PROBLEM:
Show every line of the data that includes the word "columns".

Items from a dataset
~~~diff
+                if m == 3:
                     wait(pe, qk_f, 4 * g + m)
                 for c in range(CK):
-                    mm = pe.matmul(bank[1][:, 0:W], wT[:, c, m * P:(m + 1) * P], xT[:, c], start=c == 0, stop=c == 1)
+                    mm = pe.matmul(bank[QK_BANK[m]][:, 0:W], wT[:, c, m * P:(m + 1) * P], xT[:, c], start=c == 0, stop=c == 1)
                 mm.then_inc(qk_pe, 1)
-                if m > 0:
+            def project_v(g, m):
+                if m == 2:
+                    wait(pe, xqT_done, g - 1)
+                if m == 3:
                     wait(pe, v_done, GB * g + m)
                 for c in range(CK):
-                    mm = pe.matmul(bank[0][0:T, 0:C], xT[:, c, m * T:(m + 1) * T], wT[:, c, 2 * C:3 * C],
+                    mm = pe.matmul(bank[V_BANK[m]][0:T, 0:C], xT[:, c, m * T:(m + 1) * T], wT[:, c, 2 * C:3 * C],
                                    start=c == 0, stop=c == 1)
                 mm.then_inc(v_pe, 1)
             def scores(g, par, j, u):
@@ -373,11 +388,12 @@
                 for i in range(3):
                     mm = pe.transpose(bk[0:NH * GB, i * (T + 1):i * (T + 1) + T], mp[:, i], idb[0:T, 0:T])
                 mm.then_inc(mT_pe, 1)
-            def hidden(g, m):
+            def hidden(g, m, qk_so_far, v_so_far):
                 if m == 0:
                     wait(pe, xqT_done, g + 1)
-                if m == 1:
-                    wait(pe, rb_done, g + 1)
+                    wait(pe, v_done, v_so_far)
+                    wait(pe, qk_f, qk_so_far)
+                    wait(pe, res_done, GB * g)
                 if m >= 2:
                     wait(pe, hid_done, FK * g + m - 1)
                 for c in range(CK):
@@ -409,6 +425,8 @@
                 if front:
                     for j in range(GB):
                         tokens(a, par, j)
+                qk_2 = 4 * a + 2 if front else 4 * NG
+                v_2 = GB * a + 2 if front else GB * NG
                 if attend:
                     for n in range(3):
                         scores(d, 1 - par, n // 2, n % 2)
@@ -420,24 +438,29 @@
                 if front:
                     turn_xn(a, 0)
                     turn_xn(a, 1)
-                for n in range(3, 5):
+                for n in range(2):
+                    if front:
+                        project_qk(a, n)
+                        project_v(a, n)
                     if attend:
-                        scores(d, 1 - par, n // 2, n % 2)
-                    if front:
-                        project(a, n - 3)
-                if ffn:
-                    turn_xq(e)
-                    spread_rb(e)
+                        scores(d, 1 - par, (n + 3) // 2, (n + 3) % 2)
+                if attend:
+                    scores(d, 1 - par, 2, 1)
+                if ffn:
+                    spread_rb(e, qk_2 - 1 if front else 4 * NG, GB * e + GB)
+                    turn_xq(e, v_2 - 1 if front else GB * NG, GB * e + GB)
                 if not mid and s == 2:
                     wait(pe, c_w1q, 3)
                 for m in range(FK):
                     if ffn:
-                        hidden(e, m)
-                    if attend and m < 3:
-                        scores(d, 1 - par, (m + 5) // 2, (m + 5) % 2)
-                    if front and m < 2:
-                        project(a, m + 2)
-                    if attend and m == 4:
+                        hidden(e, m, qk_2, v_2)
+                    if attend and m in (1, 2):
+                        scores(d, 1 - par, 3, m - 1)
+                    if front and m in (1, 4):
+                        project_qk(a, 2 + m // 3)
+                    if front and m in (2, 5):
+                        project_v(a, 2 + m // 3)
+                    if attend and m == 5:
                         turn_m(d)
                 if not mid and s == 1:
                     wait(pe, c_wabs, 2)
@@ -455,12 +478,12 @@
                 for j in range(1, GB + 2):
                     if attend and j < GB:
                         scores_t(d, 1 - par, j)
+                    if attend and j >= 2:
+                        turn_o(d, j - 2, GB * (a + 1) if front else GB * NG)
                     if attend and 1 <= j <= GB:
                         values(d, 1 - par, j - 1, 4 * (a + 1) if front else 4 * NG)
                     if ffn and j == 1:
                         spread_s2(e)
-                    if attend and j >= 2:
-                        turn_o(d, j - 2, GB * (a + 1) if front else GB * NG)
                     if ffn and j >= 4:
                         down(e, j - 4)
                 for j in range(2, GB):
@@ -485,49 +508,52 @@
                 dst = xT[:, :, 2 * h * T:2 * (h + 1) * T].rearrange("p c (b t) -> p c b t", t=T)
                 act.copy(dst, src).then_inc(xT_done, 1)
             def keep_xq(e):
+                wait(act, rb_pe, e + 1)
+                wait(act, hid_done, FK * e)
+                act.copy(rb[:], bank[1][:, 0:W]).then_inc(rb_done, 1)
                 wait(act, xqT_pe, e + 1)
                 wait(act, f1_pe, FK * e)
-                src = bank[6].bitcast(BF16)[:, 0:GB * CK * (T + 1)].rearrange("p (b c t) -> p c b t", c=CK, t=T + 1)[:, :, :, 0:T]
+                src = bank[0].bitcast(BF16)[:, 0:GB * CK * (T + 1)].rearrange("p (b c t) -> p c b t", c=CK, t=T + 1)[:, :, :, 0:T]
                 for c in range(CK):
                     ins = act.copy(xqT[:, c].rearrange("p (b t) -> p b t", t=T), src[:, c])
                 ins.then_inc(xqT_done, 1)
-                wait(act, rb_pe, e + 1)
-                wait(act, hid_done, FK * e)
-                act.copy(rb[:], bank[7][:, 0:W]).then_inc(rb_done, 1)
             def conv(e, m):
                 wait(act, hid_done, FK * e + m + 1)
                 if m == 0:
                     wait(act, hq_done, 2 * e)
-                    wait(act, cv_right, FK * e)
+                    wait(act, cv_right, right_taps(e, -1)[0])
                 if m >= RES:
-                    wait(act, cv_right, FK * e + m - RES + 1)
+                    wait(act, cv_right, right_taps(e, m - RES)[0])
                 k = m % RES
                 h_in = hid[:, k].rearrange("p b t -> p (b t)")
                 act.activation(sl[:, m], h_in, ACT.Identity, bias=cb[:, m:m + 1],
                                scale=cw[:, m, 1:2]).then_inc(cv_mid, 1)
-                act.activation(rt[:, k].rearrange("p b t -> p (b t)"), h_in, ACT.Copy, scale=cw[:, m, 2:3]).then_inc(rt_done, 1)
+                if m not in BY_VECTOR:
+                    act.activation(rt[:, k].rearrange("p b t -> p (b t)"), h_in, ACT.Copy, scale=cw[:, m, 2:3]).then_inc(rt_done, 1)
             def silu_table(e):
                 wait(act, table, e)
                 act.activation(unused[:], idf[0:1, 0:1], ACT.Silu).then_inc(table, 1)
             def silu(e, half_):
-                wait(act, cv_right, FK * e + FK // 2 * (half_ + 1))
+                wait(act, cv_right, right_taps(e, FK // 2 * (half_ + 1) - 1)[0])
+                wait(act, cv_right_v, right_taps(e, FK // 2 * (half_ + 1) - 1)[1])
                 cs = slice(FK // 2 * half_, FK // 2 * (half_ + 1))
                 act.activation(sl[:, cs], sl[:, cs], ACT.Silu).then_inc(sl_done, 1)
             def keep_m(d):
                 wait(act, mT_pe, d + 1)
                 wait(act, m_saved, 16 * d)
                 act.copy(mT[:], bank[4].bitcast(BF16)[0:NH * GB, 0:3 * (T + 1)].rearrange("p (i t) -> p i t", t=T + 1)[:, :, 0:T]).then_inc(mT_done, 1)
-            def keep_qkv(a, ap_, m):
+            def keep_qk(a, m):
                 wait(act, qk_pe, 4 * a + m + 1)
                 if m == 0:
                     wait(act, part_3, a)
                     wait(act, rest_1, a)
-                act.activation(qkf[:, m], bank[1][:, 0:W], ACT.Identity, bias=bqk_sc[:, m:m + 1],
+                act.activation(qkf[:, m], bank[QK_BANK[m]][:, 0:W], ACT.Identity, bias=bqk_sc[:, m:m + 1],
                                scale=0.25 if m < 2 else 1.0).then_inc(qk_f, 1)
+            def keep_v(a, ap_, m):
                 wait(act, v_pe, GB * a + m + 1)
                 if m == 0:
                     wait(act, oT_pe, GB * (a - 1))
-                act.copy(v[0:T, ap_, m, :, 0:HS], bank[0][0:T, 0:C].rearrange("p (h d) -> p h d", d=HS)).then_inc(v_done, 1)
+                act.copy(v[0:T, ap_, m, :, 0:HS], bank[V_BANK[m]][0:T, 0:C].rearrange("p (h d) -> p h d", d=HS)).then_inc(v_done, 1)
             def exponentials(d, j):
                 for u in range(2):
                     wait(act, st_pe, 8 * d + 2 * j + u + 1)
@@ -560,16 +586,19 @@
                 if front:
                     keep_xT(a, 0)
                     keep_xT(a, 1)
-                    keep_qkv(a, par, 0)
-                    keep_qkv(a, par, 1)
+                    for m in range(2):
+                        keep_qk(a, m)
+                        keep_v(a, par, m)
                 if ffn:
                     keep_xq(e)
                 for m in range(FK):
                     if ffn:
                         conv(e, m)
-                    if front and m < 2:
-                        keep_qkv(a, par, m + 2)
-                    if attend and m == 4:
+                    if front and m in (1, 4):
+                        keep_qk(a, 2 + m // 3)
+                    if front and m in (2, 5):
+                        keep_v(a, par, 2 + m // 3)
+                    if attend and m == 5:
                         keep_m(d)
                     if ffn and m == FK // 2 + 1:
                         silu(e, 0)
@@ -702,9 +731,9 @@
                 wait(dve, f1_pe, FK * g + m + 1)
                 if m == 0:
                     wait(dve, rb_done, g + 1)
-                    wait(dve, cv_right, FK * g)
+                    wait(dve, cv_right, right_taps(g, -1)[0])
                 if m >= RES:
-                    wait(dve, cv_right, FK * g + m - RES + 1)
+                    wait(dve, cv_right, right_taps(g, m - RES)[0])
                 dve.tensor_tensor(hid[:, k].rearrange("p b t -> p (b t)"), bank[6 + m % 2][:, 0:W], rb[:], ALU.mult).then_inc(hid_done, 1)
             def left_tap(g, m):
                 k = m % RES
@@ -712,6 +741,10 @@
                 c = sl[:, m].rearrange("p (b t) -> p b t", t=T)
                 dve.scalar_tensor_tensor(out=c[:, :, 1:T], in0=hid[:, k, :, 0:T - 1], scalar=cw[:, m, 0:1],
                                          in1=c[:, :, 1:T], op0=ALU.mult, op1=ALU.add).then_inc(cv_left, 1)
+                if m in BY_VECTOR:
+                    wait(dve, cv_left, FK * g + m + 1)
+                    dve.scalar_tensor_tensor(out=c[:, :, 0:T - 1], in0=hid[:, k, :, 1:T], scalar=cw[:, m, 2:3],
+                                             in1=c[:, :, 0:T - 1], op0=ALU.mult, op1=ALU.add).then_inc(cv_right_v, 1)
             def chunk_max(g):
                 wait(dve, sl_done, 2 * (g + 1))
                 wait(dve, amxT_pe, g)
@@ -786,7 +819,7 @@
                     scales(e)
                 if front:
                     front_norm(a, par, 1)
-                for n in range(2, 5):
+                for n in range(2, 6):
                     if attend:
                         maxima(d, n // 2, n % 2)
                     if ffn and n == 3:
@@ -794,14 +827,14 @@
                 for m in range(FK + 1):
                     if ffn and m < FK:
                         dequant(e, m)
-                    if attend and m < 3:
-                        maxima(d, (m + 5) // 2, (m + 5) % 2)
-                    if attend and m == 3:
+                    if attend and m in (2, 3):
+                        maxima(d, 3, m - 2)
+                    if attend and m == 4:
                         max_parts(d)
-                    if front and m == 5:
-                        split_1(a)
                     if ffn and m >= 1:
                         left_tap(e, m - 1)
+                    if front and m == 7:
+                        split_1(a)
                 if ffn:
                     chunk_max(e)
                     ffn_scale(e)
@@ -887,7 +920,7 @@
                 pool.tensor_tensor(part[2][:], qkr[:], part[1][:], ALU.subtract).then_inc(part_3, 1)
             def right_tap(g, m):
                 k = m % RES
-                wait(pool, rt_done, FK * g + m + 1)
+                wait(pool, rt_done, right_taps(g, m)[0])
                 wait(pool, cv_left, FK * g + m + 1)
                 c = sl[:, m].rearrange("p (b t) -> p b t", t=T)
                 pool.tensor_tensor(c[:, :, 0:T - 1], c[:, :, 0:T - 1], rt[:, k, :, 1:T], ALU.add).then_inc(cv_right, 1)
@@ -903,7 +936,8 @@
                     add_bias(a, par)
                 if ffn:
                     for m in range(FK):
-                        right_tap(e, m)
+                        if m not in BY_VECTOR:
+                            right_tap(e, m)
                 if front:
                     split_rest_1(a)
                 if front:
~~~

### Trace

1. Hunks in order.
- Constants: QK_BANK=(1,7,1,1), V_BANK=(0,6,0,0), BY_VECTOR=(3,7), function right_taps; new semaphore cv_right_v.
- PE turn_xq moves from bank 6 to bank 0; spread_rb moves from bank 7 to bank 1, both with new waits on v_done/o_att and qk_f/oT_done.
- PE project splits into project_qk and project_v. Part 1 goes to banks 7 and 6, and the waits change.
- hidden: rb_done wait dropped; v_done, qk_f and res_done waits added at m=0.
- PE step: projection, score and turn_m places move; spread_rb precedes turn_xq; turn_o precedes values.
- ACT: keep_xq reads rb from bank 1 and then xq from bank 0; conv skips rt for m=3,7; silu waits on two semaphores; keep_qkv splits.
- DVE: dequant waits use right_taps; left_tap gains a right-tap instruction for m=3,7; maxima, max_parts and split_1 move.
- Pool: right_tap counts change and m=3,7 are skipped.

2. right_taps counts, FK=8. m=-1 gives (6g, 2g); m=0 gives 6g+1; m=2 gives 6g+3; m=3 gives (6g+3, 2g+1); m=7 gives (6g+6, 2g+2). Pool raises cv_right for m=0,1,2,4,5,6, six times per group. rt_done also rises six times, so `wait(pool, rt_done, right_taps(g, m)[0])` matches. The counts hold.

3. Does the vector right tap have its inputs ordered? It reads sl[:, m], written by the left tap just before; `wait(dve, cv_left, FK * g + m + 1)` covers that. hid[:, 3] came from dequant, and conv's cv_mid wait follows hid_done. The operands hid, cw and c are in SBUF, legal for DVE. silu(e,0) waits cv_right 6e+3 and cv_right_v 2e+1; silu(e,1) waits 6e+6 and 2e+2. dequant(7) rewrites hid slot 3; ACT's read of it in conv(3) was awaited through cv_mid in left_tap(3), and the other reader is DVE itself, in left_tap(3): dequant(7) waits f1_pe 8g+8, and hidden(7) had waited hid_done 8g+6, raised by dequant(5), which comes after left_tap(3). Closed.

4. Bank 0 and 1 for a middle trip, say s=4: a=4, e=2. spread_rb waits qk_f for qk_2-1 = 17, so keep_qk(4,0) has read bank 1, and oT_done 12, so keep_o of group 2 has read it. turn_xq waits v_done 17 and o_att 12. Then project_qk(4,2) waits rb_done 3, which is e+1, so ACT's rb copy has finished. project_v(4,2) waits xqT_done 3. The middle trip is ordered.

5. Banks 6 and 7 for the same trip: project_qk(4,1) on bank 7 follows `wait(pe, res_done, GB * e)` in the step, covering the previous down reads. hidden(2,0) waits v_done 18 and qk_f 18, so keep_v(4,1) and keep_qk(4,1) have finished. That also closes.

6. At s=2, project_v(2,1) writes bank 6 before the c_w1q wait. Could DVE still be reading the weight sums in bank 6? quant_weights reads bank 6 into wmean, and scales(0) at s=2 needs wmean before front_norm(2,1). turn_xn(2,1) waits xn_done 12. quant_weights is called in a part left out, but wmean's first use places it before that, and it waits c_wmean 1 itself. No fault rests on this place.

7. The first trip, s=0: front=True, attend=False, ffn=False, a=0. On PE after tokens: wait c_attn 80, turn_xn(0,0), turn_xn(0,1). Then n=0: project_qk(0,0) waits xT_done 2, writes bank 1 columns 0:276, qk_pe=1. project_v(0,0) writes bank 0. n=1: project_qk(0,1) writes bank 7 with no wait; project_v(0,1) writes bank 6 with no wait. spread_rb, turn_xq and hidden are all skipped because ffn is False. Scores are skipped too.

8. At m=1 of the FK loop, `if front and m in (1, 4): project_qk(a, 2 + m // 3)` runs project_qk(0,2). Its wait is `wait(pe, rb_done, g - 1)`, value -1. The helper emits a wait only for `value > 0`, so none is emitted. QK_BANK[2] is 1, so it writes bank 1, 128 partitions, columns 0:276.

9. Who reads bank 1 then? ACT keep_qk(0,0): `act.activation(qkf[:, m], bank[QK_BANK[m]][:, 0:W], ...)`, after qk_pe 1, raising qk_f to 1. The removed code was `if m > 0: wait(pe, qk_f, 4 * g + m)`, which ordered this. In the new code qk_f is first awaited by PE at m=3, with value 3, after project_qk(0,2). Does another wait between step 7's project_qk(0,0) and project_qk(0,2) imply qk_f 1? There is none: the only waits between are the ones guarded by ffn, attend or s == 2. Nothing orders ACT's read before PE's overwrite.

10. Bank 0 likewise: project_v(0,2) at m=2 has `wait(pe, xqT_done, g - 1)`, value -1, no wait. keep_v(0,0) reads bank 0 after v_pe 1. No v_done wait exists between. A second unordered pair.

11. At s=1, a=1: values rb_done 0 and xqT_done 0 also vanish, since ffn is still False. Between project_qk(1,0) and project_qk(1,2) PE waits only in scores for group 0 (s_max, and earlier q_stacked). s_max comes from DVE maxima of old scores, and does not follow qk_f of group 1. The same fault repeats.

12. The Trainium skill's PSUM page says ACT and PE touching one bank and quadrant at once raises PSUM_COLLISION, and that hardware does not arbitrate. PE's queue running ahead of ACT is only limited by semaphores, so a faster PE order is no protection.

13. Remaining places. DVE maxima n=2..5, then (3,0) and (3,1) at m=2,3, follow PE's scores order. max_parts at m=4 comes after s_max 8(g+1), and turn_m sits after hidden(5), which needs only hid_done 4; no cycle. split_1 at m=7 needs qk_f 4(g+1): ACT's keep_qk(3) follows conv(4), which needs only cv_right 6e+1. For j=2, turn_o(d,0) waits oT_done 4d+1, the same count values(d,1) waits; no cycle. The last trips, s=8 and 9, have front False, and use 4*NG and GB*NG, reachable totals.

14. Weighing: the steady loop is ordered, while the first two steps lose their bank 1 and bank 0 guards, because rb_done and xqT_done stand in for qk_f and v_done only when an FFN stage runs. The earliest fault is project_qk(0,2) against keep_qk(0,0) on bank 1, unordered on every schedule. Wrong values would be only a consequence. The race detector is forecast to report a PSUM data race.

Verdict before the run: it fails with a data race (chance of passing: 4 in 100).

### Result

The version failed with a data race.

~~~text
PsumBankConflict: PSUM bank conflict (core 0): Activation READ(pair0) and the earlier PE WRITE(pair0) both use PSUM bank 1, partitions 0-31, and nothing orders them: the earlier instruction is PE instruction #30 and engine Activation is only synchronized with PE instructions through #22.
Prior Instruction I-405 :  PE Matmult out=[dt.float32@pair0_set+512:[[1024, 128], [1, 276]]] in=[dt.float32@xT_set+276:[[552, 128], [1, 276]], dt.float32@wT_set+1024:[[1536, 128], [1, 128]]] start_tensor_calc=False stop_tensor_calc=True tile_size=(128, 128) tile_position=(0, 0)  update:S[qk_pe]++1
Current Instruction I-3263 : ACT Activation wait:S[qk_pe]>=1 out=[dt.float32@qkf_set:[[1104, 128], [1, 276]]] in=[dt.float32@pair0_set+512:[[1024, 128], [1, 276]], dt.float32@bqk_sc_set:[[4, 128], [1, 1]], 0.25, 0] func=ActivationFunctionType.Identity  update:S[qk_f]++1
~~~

COMPLETED TASK:
7. The first trip, s=0: front=True, attend=False, ffn=False, a=0. On PE after tokens: wait c_attn 80, turn_xn(0,0), turn_xn(0,1). Then n=0: project_qk(0,0) waits xT_done 2, writes bank 1 columns 0:276, qk_pe=1. project_v(0,0) writes bank 0. n=1: project_qk(0,1) writes bank 7 with no wait; project_v(0,1) writes bank 6 with no wait. spread_rb, turn_xq and hidden are all skipped because ffn is False. Scores are skipped too.
8. At m=1 of the FK loop, `if front and m in (1, 4): project_qk(a, 2 + m // 3)` runs project_qk(0,2). Its wait is `wait(pe, rb_done, g - 1)`, value -1. The helper emits a wait only for `value > 0`, so none is emitted. QK_BANK[2] is 1, so it writes bank 1, 128 partitions, columns 0:276.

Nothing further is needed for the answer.